Unsere Demokratie braucht Reformen

Unsere Demokratie braucht Reformen

Im Mittelpunkt der Reformdiskussionen steht fast immer die direkte Demokratie und hierbei vor allem die Volksinitiative. Darum soll es hier aber nicht gehen, sondern um den Bundesrat und das Parlament. Der Bundesrat und die ihn weitgehend leitende und lenkende Verwaltung haben an Bedeutung gewonnen, das Parlament hat entsprechend verloren.

Unsere Regierung, also der Bundesrat, wird nicht vom Volk direkt gewählt, sondern indirekt via Parlament. Wir haben daher weder ein Präsidialsystem (weil es keine Volkswahl gibt), aber auch keine parlamentarische Regierung, weil das Parlament die Regierung nicht durch einen Misstrauensantrag absetzen kann. Die Bundesräte sind somit faktisch auf Lebenszeit gewählt (Christoph Blocher und Ruth Metzler sind seltene Ausnahmen) und bestimmen ihren Rücktritt selber – im persönlichen oder parteipolitischen Interesse.

Die Nachteile haben sich in den letzten Jahren viel stärker bemerkbar gemacht, weil vor allem die Parteistrategien im Vordergrund stehen und nicht staatspolitische Überlegungen.
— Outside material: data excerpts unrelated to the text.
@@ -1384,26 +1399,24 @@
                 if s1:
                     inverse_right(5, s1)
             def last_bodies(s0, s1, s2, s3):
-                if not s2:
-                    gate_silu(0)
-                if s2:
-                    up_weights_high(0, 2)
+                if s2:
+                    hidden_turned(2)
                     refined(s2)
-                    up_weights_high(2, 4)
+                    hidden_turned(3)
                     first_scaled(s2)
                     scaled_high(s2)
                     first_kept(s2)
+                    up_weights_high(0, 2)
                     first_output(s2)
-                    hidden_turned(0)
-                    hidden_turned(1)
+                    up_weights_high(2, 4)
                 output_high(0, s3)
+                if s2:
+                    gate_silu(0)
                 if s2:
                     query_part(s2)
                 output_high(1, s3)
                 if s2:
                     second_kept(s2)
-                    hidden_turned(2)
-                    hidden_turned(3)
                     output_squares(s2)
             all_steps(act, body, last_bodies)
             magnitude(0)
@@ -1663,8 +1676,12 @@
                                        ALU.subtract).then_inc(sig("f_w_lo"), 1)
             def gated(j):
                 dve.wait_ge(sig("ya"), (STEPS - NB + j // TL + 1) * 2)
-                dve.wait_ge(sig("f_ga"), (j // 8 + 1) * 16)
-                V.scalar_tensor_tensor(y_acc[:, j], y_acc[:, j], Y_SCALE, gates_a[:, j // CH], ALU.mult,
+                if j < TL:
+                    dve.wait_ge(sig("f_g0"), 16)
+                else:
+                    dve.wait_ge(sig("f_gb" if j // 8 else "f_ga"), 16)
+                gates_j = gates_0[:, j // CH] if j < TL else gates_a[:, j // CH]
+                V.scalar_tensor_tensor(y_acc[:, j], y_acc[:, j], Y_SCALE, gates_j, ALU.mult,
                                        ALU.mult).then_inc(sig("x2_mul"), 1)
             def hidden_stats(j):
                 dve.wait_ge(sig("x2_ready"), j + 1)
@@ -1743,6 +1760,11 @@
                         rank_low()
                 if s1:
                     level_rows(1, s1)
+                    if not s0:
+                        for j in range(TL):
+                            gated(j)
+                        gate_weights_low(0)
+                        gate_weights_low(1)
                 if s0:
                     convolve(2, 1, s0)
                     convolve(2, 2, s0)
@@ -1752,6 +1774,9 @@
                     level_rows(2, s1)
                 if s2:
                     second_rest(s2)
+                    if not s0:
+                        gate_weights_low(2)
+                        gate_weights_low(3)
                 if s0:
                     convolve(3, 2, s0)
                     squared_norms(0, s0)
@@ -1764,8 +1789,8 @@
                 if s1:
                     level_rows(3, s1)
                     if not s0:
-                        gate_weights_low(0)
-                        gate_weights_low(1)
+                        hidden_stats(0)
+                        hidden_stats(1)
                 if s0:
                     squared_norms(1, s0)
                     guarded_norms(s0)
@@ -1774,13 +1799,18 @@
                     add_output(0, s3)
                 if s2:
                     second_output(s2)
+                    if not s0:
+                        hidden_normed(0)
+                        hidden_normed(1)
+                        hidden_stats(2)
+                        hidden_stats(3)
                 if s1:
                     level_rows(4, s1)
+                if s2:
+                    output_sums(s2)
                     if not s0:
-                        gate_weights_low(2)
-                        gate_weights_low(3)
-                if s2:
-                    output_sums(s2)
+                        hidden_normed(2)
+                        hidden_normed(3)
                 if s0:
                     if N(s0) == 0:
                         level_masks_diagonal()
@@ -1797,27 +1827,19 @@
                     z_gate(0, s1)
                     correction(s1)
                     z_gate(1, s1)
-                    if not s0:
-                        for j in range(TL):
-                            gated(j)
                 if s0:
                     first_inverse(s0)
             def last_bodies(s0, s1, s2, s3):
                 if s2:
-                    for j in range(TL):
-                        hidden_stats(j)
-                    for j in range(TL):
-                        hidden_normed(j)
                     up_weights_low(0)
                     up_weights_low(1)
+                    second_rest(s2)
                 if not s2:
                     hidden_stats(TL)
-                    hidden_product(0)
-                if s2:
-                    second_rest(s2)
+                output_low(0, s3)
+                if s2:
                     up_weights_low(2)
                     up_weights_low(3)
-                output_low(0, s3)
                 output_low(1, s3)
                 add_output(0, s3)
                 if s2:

Die Bundesräte spielen immer mehr Solorollen für die Medien, und ihre selber geschürten Rücktrittsgerüchte bewirken einen permanenten Wahlkampf zwischen den potenziellen Nachfolgern beziehungsweise den Parteien.

Diese Zersplitterung des Gremiums hat zudem dem Bundeskanzler und seinem Büro ein faktisches Machtmonopol für das Agenda-Setting verschafft.
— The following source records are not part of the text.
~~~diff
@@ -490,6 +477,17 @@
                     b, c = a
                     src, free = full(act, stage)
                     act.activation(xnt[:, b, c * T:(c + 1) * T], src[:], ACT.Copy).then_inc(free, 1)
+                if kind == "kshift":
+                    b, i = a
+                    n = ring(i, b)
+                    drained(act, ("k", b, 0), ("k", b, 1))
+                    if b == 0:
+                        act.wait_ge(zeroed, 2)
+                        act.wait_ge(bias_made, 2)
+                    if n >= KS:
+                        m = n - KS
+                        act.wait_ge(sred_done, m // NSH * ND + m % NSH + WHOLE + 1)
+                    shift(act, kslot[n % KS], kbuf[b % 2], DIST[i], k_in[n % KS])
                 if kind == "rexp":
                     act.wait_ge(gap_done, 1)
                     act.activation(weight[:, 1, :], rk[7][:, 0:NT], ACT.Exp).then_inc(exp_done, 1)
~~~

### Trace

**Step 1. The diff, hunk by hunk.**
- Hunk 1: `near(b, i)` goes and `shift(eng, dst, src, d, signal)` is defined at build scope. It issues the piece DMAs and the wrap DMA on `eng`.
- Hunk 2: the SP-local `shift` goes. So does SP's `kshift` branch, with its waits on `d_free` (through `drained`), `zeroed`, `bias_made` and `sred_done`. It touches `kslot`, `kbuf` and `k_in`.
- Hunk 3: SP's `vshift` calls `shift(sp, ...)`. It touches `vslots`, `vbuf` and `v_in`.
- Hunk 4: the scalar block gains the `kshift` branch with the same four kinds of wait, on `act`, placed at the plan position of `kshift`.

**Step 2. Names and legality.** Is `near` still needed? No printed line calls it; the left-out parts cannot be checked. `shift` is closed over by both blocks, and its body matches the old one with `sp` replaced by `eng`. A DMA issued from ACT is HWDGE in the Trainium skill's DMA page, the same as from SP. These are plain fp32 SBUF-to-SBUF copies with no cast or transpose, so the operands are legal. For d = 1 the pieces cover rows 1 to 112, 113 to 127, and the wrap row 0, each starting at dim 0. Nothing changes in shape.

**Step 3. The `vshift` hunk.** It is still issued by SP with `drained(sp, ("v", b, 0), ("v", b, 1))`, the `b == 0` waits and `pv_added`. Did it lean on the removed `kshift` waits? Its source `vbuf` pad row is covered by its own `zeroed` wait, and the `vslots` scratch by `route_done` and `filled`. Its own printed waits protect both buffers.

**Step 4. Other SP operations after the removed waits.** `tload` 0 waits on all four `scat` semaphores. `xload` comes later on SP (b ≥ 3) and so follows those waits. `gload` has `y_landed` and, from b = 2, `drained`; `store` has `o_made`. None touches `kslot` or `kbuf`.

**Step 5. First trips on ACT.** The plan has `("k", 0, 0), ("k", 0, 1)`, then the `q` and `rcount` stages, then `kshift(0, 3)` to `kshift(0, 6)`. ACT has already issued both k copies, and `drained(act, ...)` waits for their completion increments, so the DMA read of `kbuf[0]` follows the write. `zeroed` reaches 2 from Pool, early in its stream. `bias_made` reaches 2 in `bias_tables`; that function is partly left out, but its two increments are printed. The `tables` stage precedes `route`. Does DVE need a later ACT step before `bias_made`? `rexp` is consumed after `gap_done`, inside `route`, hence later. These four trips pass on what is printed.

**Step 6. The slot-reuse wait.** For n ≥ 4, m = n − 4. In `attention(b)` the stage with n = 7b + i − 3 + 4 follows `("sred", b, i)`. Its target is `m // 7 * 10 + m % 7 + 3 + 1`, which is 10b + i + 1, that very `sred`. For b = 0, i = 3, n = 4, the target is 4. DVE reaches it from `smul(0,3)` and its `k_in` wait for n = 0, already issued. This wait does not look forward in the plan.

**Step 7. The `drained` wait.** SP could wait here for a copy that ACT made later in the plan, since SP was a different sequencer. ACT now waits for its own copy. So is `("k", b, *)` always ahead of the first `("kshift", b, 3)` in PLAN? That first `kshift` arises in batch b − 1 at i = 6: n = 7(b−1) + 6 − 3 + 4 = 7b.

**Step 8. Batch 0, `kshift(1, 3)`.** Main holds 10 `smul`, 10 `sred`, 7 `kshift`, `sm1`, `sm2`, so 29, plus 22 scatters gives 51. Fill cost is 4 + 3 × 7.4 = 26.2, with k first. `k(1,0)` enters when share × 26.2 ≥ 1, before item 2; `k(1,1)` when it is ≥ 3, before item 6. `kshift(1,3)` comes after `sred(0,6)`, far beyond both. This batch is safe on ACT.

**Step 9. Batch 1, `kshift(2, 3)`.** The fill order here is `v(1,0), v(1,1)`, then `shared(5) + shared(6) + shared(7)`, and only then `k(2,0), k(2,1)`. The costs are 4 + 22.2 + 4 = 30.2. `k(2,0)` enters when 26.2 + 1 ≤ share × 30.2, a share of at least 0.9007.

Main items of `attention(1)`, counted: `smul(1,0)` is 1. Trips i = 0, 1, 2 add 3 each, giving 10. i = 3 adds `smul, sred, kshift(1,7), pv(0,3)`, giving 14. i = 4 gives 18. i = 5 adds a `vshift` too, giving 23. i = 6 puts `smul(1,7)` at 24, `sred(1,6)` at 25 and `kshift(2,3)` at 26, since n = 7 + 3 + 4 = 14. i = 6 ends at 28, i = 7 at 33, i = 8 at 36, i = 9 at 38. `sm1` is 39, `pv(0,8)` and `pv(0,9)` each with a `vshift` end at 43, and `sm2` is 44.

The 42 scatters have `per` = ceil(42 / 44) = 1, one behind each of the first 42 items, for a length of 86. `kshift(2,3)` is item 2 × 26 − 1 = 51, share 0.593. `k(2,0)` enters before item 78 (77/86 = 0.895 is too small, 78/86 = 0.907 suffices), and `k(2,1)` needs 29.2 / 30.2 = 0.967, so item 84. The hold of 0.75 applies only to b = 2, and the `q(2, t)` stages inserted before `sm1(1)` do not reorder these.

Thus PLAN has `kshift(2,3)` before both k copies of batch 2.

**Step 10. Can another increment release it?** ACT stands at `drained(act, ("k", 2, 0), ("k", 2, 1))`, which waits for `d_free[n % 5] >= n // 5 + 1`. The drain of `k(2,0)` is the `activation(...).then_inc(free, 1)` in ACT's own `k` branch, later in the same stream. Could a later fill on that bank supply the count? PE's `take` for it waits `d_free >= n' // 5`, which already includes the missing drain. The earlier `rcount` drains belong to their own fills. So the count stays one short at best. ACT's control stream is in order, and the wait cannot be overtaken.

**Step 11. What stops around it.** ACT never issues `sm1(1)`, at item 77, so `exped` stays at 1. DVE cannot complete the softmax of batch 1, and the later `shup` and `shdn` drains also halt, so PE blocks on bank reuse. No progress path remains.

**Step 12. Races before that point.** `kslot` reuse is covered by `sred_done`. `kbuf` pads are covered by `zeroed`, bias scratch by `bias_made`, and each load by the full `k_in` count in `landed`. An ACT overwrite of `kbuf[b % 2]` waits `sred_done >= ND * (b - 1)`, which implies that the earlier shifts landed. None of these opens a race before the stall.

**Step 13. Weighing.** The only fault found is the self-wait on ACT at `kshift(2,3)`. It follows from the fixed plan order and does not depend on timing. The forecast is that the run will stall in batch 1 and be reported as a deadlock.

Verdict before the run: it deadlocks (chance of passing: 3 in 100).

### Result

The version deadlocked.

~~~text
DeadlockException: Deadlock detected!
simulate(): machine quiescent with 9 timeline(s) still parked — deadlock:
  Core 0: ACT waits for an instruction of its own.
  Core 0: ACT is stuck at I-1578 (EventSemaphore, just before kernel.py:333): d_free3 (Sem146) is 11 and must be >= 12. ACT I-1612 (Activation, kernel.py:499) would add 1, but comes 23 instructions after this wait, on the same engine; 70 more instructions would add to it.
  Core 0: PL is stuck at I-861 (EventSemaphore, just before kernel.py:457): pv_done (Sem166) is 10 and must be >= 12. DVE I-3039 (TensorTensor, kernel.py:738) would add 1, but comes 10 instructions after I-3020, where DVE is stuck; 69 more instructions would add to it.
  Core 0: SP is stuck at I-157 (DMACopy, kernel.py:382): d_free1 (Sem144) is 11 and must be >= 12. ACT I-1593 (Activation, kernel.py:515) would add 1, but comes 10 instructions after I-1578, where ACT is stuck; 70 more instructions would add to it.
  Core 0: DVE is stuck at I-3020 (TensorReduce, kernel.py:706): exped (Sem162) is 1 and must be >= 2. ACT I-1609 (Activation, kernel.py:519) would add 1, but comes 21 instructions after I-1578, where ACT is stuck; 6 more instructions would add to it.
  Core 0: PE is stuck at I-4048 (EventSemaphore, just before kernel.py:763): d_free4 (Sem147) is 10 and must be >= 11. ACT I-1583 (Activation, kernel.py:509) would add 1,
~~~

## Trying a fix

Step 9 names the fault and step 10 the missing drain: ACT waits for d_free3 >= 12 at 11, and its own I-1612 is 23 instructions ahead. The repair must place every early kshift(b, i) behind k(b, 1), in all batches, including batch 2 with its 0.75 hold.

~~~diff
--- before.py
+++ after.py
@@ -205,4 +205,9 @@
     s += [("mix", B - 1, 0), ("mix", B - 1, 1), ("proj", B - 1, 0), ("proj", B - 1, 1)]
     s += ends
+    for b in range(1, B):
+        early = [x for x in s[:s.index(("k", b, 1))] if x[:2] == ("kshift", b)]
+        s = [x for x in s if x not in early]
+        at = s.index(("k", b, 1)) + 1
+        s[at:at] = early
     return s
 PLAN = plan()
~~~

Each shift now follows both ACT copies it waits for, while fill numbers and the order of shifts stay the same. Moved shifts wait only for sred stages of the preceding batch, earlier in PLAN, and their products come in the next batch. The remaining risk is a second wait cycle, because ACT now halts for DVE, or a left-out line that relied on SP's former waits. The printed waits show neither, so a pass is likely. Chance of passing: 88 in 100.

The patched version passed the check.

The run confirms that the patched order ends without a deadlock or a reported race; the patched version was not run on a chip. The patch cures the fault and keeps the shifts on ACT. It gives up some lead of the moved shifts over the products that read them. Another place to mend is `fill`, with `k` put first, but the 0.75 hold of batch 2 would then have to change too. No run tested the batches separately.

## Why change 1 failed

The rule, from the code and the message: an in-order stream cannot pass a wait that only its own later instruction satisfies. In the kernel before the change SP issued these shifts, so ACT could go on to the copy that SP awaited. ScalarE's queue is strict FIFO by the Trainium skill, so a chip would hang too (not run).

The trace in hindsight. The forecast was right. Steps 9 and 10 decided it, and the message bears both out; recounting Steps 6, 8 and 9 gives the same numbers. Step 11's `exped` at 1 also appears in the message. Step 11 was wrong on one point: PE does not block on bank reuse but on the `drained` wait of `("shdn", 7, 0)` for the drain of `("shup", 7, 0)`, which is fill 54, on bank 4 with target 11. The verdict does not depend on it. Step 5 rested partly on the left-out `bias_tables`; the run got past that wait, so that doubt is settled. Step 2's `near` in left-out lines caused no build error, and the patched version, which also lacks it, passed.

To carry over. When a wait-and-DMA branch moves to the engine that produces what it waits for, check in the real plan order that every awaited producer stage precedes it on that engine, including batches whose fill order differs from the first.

Wie kommen wir da wieder raus, ohne das System total über den Haufen zu werfen? Die Lösung ist einfach und liegt auf der Hand. Nach den Parlamentswahlen, die alle vier Jahre stattfinden, bestimmt das neu gewählte Parlament den Bundesrat für eine vierjährige Amtszeit. Vakanzen sind ausser im Todes- oder Krankheitsfall nicht möglich, aber Rücktrittsankündigungen beziehungsweise Bereitschaft zur Wiederwahl sind beim Ablauf des Jahres vor den Wahlen erforderlich. Neuwahlen sind bei Einer-Vakanzen während der Amtszeit ausgeschlossen. Die Departements-Leitung wird bei einer allfälligen Lücke ad interim von einem anderen Bundesratsmitglied übernommen.

Alle vier Jahre wählt das neu zusammengesetzte Parlament den Gesamtbundesrat neu. Dies würde bedeuten, dass wir eine Art Koalitionsregierung bekämen. Gleichzeitig wäre der achte Bundesrat mit Namen Bundeskanzler abzuschaffen beziehungsweise im rotierenden Präsidialdepartement einzuordnen und so zu entmachten.
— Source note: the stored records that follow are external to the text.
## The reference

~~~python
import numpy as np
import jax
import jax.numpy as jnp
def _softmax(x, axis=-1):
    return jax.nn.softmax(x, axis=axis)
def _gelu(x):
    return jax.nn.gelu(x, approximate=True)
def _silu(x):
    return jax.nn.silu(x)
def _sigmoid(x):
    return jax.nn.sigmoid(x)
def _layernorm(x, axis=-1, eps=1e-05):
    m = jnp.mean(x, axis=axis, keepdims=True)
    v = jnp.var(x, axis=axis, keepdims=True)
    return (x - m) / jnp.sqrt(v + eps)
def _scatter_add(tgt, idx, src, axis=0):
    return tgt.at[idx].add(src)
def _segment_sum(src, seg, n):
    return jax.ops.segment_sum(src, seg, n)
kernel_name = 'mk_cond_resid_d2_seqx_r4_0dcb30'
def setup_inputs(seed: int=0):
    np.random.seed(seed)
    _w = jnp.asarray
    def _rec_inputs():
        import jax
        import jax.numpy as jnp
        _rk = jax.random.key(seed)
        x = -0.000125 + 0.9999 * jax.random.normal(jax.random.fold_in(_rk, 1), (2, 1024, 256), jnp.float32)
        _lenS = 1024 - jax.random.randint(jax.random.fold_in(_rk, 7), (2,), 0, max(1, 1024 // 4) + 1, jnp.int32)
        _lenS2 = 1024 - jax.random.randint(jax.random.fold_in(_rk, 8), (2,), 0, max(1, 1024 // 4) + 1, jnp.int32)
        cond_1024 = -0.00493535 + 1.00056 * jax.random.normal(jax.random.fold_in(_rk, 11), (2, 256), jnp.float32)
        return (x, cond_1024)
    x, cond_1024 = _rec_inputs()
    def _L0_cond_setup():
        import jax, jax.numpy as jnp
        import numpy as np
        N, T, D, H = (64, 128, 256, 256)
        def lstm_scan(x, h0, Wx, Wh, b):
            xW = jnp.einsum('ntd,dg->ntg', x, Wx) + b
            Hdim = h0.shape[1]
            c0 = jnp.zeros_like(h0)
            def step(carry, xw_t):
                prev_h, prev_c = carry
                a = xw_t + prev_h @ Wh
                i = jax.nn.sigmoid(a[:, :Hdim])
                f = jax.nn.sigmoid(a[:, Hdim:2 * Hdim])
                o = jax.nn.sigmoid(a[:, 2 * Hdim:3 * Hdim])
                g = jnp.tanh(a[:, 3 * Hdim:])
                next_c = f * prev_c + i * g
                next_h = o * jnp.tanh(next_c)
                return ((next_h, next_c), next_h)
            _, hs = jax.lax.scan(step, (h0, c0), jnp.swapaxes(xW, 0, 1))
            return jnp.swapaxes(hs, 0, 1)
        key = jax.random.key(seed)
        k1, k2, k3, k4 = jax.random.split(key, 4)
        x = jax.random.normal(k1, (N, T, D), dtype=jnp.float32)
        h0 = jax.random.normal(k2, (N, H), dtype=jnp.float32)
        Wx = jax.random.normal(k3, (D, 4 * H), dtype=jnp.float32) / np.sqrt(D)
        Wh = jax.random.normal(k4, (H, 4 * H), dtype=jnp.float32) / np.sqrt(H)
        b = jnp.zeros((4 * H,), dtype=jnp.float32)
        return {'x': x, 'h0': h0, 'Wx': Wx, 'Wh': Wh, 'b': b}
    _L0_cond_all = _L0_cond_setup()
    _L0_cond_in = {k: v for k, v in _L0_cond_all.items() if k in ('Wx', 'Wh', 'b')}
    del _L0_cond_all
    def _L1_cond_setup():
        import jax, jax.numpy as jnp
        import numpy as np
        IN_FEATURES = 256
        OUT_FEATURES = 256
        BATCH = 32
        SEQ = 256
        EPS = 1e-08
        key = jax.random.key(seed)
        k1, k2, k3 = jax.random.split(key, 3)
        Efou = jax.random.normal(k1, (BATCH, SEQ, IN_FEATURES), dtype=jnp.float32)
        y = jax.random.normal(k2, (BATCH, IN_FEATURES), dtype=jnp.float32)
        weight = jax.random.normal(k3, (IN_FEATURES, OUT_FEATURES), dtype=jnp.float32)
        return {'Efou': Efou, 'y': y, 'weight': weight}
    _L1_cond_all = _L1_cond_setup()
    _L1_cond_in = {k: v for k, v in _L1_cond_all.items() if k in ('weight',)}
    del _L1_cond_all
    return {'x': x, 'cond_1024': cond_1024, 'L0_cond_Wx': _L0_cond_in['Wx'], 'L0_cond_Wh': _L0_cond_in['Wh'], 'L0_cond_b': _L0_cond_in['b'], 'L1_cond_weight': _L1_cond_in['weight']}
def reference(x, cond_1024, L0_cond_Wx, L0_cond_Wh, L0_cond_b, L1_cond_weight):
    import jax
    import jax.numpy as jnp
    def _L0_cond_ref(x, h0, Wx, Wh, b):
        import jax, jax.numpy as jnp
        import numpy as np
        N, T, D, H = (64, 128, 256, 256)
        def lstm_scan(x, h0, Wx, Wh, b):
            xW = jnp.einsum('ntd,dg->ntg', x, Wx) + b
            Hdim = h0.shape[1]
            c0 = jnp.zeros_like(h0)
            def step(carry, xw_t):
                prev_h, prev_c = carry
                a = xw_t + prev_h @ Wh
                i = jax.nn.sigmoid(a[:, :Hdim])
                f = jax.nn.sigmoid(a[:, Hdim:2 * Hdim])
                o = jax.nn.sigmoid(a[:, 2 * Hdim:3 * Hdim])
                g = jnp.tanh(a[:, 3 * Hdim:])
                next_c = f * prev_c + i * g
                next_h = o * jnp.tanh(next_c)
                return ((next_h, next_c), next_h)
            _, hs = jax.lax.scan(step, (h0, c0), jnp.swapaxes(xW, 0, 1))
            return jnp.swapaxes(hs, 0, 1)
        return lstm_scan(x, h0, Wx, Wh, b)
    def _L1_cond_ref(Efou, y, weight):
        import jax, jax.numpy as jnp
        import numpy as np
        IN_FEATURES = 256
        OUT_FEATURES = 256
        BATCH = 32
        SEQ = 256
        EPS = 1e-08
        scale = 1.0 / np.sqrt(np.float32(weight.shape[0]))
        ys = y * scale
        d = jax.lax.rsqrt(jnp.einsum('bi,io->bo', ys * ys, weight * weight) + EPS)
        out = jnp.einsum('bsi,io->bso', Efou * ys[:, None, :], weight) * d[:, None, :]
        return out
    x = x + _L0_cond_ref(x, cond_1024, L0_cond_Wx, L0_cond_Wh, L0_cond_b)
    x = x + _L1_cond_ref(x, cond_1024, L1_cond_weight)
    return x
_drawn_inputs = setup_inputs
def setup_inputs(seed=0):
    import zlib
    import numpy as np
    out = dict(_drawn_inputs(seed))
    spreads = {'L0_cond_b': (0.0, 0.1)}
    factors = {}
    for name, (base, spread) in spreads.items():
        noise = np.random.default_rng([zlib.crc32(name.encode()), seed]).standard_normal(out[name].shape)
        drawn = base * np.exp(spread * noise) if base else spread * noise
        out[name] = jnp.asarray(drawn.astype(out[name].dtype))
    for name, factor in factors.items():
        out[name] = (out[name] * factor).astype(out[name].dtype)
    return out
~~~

Das Parlament sollte aufgewertet werden, indem es von reinen Lobbyisten gesäubert und notfalls das Milizsystem geopfert werden müsste. Wir haben heute schon zu 90 Prozent vollamtliche Politiker, die aber mehrheitlich im Dienste von Sonderinteressen stehen.

Aber auch hier wäre das Rücktrittsrecht während der Amtszeit einzuschränken. Die einfachste Lösung wäre dabei der Ersatz des automatischen Nachrückens durch die Einführung einer parlamentarischen Nachwahl. Notfalls wäre auch eine Vakanz bis zum nächsten ordentlichen Wahltermin vorstellbar. Gerade im letzten Jahr vor den Neuwahlen sind durchsichtige taktische Rücktrittsspielchen im Parlament häufig zu beobachten. Nicht gewählte Sesselnachrücker sind mindestens so schlimm wie gewählte Sesselkleber.

Dieser Beitrag ist zuerst in der «Basler Zeitung» vom 18. Mai 2018 erschienen.